Question

Quality Contol For Illumina Transcriptome Reads

2

Entering edit mode

14.1 years ago

Plantae ▴ 390

We have sequencing one species transcriptome using Illumina GA II, reads are 50bp on average. Using a sliding window method, reads are trimmed according to their base qualities: eg, with a 4 base sliding window, if the average quality value for this window is lower than 20, then this streches of sequence are trimmed out from the original read.

This method generate several short trimmed reads, from 1bp to 50bp.

My question is that should i filter out reads that are too short, for example, exclude all reads shorter than 20bp in further analysis (mapping to reference genome)

If so, which length cutoff should be used?

illumina trimming length • 5.1k views

ADD COMMENT • link updated 14.1 years ago by Darked89 4.7k • written 14.1 years ago by Plantae ▴ 390

score 2 · Answer 1 · 2011-05-22

2

Entering edit mode

14.1 years ago

Bioquant ▴ 160

You could first run FastQC on your data. This will give you boxplot of quality score for each base pair position. From this you can get a rough estimate of the read length which have good quality score. According to my experience reads should be at least 25bp long to get reasonably good results.

ADD COMMENT • link 14.1 years ago by Bioquant ▴ 160

0

Entering edit mode

Yes, i use FASTQC to view the data, but after trimming, all reads seems to be good (low quality bases have been trimmed out, leaving only high quality bases). The problem is that we should filtered out some reads that are too short, but I haver no idea about setting this length cutoff.

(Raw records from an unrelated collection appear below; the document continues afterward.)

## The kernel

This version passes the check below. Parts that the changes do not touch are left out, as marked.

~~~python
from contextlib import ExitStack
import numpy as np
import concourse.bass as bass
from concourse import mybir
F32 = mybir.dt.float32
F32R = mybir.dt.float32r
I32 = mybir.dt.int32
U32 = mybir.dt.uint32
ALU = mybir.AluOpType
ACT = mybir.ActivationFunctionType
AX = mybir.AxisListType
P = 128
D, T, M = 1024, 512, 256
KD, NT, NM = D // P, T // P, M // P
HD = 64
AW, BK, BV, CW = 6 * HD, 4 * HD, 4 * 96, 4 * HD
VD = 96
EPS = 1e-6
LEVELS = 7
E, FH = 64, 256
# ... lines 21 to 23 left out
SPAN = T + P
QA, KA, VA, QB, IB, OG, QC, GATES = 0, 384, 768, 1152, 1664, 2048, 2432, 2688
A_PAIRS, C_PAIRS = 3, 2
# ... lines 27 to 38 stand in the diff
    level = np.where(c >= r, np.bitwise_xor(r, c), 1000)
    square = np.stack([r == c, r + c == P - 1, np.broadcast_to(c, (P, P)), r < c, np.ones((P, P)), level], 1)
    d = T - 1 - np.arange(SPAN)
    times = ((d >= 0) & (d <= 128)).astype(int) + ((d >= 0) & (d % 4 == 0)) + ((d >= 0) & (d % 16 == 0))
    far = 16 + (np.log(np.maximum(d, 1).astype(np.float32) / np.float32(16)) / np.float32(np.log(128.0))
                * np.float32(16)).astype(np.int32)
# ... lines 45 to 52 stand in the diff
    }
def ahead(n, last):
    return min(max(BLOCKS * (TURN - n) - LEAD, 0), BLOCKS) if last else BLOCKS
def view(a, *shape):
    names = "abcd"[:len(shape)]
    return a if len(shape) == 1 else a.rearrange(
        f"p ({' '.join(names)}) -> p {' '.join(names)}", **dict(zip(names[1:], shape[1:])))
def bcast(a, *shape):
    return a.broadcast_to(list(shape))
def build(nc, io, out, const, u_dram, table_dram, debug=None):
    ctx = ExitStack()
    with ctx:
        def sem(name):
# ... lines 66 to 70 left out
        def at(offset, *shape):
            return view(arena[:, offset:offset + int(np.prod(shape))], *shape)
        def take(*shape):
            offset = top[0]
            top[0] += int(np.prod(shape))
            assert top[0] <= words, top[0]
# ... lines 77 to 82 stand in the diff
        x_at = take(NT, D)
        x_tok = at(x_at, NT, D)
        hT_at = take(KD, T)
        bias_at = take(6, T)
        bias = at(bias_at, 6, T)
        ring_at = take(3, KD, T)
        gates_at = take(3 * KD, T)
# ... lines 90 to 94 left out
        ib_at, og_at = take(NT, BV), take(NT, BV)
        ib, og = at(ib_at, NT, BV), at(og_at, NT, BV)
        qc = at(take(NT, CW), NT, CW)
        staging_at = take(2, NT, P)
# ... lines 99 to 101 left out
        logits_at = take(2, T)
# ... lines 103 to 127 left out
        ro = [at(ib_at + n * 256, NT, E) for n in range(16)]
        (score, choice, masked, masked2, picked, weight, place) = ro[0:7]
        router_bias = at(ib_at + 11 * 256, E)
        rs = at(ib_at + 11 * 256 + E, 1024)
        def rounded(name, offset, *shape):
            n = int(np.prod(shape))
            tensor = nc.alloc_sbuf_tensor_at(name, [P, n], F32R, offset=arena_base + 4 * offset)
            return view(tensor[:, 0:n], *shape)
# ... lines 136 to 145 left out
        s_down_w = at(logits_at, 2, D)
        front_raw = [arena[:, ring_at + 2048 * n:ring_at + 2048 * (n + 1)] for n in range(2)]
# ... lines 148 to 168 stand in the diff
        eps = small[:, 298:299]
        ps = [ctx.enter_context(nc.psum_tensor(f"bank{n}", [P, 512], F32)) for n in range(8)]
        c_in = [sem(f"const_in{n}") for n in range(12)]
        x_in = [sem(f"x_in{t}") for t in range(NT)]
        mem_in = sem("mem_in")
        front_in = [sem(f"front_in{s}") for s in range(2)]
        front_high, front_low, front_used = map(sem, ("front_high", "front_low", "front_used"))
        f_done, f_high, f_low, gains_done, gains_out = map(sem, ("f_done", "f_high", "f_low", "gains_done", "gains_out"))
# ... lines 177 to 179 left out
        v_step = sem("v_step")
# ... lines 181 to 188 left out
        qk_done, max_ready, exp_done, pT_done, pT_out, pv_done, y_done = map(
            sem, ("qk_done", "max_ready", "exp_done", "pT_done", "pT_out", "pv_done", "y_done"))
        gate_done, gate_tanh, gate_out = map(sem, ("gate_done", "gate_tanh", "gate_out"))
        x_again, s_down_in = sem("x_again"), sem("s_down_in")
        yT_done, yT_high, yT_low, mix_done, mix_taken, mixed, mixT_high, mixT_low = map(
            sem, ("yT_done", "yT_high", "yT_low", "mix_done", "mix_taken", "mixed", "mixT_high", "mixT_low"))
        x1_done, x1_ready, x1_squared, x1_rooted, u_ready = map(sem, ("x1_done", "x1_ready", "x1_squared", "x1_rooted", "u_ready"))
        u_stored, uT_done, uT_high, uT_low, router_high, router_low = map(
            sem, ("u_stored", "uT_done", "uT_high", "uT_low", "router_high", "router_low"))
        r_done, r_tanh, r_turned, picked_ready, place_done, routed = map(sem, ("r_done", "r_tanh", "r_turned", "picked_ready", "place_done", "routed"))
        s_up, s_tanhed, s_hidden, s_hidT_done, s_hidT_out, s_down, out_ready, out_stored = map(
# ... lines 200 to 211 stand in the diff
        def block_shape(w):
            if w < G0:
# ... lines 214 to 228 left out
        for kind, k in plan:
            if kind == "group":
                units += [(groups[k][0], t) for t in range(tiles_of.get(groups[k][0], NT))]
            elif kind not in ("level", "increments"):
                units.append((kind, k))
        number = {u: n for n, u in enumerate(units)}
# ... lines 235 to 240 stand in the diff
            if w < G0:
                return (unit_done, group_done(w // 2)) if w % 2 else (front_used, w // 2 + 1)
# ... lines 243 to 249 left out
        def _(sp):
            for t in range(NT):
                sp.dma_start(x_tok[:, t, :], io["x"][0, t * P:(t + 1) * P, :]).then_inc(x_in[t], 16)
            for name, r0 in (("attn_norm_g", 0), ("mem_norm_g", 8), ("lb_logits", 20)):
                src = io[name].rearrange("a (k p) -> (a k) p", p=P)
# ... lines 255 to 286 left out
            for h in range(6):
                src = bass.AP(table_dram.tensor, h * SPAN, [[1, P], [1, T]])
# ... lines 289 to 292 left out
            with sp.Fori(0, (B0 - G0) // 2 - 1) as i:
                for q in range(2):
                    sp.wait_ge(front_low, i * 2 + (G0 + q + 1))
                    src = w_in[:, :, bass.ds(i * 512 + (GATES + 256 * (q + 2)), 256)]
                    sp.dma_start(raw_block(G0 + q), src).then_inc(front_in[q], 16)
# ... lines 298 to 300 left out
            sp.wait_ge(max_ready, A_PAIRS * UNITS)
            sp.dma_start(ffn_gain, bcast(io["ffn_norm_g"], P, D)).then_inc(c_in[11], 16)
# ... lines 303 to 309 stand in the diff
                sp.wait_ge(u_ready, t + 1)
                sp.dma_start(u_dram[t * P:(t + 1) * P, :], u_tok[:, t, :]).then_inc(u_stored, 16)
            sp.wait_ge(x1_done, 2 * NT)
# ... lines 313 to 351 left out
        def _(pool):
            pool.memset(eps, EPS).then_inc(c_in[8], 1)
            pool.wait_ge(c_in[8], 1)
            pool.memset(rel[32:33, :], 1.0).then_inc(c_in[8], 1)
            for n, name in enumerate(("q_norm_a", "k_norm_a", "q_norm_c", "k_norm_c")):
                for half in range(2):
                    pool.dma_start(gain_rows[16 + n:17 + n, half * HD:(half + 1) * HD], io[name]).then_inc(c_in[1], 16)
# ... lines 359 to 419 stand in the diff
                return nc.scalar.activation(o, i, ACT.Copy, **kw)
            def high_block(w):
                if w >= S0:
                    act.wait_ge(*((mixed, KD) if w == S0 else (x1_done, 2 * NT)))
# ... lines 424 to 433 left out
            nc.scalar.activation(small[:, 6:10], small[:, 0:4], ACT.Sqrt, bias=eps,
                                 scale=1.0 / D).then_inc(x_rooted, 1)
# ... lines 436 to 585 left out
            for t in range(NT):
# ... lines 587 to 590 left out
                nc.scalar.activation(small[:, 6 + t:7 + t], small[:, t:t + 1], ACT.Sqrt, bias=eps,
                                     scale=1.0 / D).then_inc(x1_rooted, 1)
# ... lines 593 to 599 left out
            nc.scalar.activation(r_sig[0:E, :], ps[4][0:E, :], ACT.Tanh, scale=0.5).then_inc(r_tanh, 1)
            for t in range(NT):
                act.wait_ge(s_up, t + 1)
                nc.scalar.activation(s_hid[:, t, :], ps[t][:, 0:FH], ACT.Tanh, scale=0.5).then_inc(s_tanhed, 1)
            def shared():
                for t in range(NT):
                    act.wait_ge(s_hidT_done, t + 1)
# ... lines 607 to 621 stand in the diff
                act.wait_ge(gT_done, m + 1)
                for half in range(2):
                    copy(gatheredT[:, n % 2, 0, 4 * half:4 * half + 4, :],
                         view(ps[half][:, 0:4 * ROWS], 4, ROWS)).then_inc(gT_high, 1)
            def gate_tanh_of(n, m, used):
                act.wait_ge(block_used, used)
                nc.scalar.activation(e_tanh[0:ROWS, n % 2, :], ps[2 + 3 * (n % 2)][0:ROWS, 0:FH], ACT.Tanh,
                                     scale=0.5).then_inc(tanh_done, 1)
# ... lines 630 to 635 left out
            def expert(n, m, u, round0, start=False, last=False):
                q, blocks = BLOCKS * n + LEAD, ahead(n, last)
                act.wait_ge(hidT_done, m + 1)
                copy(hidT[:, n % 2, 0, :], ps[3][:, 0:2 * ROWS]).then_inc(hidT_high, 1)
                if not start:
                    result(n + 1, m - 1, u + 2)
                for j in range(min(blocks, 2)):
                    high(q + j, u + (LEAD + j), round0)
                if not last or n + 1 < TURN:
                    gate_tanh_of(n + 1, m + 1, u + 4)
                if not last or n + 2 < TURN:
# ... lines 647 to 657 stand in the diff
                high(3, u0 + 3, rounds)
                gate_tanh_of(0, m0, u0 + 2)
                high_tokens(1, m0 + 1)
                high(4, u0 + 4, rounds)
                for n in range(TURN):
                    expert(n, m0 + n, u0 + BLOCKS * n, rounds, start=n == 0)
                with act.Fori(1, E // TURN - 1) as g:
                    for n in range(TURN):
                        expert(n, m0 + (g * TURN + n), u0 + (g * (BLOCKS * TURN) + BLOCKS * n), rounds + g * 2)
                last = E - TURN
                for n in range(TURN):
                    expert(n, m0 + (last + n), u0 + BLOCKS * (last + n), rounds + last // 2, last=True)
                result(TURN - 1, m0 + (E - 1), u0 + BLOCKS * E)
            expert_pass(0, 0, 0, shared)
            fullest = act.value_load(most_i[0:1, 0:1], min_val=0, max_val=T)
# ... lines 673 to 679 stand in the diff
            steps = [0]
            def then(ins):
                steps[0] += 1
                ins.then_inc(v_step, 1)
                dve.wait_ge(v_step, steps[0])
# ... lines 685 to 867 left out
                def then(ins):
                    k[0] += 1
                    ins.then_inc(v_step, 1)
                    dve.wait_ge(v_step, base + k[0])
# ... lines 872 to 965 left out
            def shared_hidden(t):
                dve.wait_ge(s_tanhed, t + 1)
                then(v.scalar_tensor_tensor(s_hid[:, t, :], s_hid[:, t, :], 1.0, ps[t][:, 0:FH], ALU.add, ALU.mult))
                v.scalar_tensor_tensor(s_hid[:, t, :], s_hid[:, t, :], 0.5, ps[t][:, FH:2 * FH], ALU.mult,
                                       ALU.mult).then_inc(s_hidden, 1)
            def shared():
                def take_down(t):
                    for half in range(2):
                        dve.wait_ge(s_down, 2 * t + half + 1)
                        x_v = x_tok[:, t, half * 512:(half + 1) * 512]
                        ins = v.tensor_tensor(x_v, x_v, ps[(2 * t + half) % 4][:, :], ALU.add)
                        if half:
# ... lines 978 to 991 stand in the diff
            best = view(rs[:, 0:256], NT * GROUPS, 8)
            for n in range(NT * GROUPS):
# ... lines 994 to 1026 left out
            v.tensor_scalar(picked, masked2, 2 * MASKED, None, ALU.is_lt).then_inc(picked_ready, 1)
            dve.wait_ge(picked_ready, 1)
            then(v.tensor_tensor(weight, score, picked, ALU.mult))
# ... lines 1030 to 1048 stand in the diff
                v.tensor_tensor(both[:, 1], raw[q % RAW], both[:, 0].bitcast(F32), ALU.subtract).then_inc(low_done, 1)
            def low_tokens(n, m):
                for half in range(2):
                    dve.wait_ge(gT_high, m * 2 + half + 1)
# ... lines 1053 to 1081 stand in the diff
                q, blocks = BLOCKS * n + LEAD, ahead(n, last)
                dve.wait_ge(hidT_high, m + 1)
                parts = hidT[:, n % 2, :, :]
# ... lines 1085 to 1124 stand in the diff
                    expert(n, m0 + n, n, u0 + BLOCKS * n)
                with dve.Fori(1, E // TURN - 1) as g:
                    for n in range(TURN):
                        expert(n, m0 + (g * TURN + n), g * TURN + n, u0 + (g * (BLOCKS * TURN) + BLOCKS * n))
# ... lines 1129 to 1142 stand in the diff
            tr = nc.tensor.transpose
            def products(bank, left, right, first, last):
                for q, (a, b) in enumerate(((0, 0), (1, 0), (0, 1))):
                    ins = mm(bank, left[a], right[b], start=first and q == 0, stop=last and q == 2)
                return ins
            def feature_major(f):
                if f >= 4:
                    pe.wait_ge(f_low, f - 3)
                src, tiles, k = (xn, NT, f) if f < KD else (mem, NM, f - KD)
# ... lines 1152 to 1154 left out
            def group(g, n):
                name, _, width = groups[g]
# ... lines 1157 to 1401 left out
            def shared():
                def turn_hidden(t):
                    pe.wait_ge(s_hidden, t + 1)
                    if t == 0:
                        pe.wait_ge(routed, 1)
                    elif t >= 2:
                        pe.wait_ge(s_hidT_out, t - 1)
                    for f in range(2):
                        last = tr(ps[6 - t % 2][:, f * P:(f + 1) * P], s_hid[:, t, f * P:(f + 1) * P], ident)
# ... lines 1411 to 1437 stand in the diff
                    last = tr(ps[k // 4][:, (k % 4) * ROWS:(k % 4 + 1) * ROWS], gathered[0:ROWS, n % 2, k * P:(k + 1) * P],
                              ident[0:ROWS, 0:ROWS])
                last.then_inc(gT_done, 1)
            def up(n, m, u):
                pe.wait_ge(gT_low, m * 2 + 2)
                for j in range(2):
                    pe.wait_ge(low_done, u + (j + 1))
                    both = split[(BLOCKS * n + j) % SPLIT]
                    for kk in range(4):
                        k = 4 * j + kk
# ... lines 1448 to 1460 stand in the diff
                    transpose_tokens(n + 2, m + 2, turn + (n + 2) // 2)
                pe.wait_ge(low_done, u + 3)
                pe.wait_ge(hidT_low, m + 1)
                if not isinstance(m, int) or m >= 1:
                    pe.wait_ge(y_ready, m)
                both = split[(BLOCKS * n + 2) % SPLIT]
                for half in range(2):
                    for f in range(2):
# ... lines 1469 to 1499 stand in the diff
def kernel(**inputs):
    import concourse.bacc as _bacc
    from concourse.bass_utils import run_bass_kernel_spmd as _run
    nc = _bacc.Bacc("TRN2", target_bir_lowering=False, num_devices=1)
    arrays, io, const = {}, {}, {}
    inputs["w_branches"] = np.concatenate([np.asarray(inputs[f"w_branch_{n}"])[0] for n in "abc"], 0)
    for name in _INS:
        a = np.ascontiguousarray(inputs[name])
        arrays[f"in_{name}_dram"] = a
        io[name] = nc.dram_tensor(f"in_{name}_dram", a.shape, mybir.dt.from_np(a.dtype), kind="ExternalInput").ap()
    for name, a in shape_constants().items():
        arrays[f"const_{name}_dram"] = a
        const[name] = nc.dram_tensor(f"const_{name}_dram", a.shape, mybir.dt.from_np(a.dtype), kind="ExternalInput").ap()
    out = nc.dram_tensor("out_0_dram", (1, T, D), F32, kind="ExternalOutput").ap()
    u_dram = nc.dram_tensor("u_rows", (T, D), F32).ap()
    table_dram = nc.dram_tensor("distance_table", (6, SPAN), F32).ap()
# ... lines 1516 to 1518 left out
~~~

ADD REPLY • link 14.1 years ago by Plantae ▴ 390

score 0 · Answer 2 · 2011-05-22

Maybe you should consider use prinseq (http://sourceforge.net/projects/prinseq/files/standalone/), you can filter out reads with low quality, filter reads that shorter than 'integer' bp, and trim the poly A tails from 5' and 3' ends. Again if you do not want to perform filters on quality (since you done that already), you can use prinseq to filter to short reads. I'll recommend use at least 25bp long reads for downstream analysis.

Ilia

score 0 · Answer 3 · 2011-05-23

You don't necessarily need to do a hard cutoff for length. But (of course) as your reads get shorter, they are more likely to map to multiple places in the genome. This will likely slow down alignment. But, you could keep only hits that map uniquely to a single location and discard the rest following alignment.

score 0 · Answer 4 · 2011-05-23

Illumina qualities are not reliable: I got 96bp RNA-Seq reads with 96 Bs as a quality string which were mapped with few mismatches to the genome. Depends on application, but since when it comes to RNA-Seq mapping more uniquely mapped reads are usually better, I would not spend too much time trying to get "perfect quality" set. Map them first with something what can trim the unmapped ends, check if mappings are unique and go from there.

I guess that here and there you may see some reads mapping to a "wrong" paralogue (= wrong base matching better the non-expressed gene), but if you are doing it for primarily de novo gene annotation it is still OK.